■ **Exercise description**
Each line of the records that holds "sources" should be shown in full.

[Source data]
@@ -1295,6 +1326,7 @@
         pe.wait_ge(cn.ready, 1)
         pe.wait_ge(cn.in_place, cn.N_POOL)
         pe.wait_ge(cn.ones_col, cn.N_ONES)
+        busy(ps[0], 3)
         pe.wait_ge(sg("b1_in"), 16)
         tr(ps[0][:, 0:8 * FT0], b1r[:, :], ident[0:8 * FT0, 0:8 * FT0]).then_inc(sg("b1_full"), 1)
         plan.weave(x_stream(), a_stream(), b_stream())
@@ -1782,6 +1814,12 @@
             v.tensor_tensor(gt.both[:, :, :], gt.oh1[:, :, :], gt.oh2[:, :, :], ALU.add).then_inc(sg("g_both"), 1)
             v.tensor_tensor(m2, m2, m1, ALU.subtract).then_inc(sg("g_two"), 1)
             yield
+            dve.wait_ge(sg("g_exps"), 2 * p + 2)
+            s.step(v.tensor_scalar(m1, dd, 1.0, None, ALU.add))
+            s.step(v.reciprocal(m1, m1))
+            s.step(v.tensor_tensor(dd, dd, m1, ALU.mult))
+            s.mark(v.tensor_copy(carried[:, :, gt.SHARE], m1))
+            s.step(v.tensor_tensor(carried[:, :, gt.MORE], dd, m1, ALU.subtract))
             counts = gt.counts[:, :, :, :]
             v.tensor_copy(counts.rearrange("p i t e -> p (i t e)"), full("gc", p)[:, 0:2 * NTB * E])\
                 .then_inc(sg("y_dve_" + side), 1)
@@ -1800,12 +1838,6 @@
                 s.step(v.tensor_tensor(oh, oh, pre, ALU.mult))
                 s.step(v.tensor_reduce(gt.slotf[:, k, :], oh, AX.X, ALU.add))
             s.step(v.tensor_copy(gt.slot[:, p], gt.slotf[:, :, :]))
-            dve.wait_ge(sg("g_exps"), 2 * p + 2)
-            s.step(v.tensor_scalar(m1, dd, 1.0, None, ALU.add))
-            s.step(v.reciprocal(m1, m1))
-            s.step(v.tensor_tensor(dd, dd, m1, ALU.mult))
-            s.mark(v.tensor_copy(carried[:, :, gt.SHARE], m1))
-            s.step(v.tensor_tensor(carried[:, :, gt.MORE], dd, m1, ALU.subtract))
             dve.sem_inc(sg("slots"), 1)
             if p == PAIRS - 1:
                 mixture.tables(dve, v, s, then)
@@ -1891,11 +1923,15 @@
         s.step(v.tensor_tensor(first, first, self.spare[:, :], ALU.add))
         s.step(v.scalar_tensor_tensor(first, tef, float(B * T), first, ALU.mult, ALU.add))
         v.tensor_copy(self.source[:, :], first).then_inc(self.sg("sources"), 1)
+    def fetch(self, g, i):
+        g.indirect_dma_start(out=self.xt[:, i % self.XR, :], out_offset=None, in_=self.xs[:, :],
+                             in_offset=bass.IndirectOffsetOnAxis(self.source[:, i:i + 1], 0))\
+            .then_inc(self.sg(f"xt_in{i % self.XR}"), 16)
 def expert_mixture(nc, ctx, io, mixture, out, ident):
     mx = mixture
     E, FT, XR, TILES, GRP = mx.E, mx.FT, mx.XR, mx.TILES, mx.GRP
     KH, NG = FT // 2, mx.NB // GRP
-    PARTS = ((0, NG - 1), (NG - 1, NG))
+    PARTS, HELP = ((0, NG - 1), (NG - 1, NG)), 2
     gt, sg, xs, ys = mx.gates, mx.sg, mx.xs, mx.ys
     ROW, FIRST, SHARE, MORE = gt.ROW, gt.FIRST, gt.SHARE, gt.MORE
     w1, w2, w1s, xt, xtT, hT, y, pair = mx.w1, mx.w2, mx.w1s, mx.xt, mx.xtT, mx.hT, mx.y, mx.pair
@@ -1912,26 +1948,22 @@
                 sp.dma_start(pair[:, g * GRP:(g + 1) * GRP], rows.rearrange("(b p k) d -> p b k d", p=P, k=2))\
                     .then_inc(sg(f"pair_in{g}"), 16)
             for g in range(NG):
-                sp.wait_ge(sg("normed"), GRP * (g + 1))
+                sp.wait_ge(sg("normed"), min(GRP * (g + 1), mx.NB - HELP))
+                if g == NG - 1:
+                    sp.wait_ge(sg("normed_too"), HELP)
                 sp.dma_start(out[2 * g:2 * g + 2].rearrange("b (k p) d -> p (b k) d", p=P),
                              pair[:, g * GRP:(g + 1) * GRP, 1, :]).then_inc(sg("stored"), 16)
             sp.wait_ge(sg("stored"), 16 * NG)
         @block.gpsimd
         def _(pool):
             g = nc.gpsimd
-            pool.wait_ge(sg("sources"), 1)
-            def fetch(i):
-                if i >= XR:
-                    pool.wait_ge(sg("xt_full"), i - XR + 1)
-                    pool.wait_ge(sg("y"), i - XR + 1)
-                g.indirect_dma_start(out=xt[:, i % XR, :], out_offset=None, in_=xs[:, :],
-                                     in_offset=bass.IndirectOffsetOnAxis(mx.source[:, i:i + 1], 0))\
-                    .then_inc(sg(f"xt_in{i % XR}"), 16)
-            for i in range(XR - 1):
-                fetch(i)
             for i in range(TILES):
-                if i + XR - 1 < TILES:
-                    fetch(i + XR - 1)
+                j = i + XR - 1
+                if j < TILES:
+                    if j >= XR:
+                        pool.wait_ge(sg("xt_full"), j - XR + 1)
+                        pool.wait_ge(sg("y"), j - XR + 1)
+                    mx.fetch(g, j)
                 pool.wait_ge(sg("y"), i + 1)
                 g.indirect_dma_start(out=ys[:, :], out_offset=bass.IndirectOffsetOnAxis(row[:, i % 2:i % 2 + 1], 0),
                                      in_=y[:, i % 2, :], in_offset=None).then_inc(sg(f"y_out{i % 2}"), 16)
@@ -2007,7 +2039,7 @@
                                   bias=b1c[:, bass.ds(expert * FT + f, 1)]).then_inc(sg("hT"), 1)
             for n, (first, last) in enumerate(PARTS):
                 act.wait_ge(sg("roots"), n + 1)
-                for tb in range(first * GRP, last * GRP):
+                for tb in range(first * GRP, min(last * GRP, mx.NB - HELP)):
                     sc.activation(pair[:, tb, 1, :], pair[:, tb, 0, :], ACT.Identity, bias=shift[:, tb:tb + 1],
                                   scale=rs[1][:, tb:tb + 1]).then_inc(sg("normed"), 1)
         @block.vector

■ **Result**
         v.tensor_copy(self.source[:, :], first).then_inc(self.sg("sources"), 1)
-            pool.wait_ge(sg("sources"), 1)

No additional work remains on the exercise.